## Task goal
Only a number is wanted: how many lines of the entries include the string "those"?

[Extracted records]
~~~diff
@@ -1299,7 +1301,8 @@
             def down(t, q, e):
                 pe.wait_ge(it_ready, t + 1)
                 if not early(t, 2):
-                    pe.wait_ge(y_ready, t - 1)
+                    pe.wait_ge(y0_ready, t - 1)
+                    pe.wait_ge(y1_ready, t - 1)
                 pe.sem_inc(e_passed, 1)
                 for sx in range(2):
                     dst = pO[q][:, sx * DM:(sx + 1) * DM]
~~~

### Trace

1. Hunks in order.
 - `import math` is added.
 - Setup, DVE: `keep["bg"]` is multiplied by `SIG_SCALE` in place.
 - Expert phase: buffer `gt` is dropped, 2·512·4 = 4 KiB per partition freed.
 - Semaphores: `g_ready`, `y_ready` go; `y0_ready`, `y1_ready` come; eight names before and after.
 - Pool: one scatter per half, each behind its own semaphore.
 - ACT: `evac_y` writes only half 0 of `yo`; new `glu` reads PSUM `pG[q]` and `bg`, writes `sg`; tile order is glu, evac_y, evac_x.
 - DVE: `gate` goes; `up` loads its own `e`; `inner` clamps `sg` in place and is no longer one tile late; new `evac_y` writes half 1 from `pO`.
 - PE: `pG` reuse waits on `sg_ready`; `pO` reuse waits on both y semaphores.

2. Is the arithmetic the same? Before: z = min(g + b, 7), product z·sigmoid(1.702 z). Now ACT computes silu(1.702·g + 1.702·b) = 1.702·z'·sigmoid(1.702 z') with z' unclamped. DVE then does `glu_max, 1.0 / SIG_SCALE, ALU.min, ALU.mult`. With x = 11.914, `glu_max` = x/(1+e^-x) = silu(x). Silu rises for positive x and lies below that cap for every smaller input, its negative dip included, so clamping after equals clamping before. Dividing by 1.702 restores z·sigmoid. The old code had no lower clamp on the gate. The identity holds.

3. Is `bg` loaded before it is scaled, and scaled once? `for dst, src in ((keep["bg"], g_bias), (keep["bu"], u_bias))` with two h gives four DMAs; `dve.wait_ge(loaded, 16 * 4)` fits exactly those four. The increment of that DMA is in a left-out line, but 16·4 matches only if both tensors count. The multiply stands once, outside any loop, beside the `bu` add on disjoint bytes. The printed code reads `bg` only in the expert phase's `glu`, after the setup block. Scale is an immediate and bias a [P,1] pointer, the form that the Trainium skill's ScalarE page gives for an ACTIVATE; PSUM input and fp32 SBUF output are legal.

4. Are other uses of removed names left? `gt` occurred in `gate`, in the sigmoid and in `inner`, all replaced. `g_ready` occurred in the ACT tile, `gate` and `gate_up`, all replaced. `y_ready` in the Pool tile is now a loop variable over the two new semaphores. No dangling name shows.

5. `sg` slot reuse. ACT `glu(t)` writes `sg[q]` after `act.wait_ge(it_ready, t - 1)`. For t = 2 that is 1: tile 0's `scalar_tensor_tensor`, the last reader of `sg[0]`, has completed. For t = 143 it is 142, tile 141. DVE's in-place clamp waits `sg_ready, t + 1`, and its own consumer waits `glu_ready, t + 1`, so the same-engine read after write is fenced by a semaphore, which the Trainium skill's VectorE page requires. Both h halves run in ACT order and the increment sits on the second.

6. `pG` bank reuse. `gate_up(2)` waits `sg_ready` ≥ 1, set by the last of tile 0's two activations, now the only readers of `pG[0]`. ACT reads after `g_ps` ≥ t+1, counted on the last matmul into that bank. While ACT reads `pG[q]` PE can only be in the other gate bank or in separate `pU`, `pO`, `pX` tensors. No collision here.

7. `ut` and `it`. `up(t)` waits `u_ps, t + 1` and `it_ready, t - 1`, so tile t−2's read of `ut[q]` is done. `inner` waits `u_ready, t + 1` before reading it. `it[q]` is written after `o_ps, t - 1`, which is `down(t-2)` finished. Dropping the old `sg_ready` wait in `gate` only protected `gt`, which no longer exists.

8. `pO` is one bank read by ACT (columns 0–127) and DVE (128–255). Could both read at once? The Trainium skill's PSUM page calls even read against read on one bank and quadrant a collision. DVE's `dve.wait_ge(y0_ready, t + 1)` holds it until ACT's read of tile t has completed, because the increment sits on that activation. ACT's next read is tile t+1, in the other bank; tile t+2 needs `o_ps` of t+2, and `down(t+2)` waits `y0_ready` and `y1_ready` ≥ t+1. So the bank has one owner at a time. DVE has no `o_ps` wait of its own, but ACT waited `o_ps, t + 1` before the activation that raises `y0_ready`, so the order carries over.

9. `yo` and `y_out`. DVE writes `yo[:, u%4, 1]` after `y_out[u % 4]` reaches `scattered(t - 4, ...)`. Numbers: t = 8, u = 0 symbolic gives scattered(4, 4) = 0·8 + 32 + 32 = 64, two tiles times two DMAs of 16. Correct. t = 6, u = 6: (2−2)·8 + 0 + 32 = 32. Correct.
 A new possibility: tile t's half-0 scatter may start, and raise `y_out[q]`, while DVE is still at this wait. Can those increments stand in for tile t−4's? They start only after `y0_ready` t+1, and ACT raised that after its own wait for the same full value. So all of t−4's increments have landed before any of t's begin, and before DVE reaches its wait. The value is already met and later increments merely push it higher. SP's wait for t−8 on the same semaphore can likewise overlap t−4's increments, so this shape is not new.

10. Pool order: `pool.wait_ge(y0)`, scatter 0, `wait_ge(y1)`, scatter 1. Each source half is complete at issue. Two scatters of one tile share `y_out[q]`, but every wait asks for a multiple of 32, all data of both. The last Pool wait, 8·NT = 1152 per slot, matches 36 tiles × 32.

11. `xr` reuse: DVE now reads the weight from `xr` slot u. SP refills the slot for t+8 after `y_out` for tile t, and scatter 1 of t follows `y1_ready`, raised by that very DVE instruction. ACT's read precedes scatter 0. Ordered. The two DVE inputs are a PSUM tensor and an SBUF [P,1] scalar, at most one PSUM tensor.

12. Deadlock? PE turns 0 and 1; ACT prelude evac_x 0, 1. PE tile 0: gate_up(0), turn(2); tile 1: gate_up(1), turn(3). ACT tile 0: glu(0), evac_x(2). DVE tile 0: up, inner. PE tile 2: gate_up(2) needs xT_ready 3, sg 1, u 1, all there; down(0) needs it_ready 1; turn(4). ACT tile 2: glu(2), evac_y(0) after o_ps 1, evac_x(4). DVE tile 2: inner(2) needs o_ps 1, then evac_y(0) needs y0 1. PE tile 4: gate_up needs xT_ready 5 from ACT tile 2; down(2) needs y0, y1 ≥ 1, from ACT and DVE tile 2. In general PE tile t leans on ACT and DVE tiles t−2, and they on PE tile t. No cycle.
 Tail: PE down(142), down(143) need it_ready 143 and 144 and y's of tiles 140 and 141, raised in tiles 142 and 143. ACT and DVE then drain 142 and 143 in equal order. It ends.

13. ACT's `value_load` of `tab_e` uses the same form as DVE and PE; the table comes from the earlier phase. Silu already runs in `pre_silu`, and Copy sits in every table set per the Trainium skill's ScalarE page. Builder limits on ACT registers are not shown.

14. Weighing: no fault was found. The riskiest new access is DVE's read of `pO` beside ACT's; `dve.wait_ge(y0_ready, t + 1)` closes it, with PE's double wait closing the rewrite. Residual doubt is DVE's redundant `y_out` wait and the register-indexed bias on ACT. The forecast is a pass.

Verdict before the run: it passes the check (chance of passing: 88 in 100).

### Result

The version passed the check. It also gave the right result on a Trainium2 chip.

## Your response
2